Ron Baalke baalke at zagami.jpl.nasa.gov
Tue Nov 12 14:10:41 EST 2013



http://www.abc.net.au/local/stories/2013/11/12/3889197.htm 

Tracking cameras aim to unlock meteorite mysteries
By Eloise Fuss
Australian Broadcasting Corporation (ABC)
November 12, 2013

"The ones that people normally call shooting stars are often really really 
small, just sand grains that come into our atmosphere," explains Professor 
Phil Bland. "The bigger things that you see, the bright fireballs are 
from chunks of rock, those are meteorites."

Curtin University researcher Phil Bland is an expert when it comes to 
meteorites, but he's hoping a new project tracking meteors across the 
Australian sky will help uncover more about their mystifying origins.

"There's something like 50,000 meteorites now in collections around the 
world and people do a ton of science on those and go to great lengths 
to collect them. But we only really know where 14 or 15 of them out of 
that 50,000 come from in the solar system."

Mr Bland says they're getting closer to finding an answer. He has just 
returned from a research trip to the Nullarbor, as part of his project 
placing a network of meteor tracking cameras through regional and remote 
areas of Australia.

"Basically they'll be taking pictures of the night sky continuously, so 
we can track everything that comes through the atmosphere."

He said this work will cover about a third of Australia when it's done, 
and enable researchers to better identify where the meteorites originate 
from and land.

"If you imagine you've got a little triangle of cameras in different positions 
and they can see all the sky, they'll see that fireball from different 
orientations.

"You can triangulate exactly where it is in the atmosphere based on those 
observations."

Mr Bland said the project extends far beyond just collecting rocks, as 
meteors offer broader planetary science insights.

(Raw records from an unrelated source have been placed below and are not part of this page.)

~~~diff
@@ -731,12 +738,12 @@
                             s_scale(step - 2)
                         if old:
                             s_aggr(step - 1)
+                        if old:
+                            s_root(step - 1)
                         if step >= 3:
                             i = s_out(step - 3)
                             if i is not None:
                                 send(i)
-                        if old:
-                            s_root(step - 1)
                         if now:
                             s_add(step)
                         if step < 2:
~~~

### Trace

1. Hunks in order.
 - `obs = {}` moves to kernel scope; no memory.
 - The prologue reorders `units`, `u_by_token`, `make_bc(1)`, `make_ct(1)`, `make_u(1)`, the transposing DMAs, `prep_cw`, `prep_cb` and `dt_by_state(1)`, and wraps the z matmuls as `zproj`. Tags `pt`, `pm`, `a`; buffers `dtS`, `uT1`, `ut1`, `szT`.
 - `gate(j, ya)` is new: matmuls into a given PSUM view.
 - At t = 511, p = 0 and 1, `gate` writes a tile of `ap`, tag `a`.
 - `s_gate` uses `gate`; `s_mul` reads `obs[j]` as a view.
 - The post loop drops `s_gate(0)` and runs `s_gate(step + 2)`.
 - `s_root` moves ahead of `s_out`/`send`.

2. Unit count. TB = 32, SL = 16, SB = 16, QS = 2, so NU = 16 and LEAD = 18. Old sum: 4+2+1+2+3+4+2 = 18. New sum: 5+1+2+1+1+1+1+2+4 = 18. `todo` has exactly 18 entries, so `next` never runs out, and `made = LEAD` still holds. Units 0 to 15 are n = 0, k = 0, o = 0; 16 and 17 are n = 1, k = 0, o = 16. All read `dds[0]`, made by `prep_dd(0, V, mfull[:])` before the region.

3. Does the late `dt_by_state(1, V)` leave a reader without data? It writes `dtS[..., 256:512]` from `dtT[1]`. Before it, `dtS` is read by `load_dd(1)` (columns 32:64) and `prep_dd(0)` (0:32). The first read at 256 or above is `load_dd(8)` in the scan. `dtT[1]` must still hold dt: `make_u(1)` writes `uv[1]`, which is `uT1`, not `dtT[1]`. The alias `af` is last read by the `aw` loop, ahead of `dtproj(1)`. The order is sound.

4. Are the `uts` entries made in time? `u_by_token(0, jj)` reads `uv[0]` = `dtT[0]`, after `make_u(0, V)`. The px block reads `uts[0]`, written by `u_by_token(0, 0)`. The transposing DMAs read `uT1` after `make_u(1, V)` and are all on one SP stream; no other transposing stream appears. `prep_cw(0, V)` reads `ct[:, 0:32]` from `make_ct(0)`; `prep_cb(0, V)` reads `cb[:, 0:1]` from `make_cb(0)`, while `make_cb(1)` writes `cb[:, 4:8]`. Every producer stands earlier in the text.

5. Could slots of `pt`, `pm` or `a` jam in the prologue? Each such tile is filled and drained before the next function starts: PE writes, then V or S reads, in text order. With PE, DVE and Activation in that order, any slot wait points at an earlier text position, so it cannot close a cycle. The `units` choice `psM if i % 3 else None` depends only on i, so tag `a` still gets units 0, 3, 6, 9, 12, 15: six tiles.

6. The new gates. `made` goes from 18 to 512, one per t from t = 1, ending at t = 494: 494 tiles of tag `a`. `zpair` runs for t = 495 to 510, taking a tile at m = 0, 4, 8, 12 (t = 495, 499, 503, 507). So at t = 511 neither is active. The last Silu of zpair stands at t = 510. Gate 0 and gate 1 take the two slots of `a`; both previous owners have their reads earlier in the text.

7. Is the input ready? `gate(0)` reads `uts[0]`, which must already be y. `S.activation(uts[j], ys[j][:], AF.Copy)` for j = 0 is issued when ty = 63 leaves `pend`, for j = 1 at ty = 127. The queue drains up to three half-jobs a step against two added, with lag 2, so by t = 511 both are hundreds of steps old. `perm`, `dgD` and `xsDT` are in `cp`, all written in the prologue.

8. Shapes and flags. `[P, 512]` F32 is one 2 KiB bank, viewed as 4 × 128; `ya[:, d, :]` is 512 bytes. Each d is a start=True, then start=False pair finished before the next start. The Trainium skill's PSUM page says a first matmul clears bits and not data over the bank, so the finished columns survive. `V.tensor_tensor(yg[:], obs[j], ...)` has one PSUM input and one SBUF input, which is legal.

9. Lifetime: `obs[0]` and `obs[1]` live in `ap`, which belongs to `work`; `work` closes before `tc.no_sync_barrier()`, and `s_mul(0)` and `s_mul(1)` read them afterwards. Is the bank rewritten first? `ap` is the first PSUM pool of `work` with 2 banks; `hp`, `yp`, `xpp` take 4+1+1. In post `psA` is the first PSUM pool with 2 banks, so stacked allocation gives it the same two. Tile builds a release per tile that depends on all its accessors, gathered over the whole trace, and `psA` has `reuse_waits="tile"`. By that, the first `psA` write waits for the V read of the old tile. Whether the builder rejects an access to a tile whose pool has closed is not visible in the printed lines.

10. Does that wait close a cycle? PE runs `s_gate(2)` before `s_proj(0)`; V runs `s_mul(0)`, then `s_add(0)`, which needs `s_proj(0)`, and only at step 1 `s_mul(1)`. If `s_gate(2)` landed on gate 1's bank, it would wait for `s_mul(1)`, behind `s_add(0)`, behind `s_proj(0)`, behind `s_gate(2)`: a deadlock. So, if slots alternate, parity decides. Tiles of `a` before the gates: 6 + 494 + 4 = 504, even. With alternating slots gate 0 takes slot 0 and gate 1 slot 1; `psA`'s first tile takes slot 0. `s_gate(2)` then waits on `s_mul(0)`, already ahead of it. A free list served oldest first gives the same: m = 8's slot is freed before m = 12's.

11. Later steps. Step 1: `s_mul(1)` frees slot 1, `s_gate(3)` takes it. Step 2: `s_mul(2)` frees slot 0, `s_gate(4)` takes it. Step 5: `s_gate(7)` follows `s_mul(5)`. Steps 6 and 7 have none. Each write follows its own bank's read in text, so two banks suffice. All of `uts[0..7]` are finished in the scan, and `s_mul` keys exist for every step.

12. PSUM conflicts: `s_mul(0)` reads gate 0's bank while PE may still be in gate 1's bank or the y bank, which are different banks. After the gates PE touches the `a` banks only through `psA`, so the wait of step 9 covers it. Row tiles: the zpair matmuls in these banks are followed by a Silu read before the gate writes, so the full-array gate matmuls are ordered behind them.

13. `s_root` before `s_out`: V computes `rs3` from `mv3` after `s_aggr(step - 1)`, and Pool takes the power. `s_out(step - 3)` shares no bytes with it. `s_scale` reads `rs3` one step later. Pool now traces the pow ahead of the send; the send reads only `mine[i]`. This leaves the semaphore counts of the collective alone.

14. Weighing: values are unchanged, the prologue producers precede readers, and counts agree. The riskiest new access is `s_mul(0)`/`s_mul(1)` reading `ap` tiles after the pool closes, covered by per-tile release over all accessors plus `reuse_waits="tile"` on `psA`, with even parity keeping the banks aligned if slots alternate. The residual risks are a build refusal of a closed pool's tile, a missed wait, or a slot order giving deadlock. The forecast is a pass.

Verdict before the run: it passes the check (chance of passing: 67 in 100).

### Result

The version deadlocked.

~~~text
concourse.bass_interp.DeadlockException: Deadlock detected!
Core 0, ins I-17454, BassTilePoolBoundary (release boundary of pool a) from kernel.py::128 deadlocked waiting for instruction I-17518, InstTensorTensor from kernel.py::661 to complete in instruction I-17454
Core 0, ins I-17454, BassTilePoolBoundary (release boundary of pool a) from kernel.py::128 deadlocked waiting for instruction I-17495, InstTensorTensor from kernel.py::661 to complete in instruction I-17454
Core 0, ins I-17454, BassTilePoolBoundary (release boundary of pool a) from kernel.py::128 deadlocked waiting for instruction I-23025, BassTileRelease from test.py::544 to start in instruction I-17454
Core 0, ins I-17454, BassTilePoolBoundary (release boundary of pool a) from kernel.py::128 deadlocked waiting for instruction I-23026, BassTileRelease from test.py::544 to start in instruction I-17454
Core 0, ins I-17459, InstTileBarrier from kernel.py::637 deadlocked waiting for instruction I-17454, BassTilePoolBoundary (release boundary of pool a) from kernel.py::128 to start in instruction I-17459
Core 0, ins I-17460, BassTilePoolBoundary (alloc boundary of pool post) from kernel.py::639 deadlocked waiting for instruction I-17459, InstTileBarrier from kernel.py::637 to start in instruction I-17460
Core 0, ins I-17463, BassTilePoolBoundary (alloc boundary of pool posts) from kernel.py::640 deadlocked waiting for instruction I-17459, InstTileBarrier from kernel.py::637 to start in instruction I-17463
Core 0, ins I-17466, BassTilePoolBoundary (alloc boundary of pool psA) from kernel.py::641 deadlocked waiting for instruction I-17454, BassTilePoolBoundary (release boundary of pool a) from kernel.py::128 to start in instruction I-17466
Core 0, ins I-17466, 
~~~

"The reason we started it is meteorites are the oldest rocks that we have," 
Mr Bland explained.

"They formed in the first few million years after the solar system itself, 
and so they can tell us things about how planets like the earth formed 
from dust and gas, and there's a whole load of questions that are still 
unanswered about that."

He said around ten sizable rocks per million square kilometres land in 
Australia each year, so in Western Australian that's around 20 rocks falling 
annually that are more than a kilogram in size.

"The rocks that fall to earth, some are stony, a lot like terrestrial 
rocks or basalt. A large number have little chunks of metal inside of 
them, and a few have solid chunks of iron, nickel and metal."

He's hoping the new camera system enables researchers to collect two times 
as many fallen asteroids, and consequently uncover more information about 
these intergalactic rocks.

"It's always a beautiful thing when you see a fireball come through the 
atmosphere and you're lying out there in the desert- you see one of these 
things and it just blows you away.

"But the science, knowing that came from out beyond the orbit of Pluto 
and hit the top of the atmosphere at 60km a second and formed 4.5 billion 
years ago, that adds to that wonder and I love that."

Mr Bland told ABC News a smart phone app is also being used to augment 
the camera network program. He said the university wants to engage any 
people interested in astronomy to use the Fireballs in the Sky app so 
they can record their own meteor experience and share the data.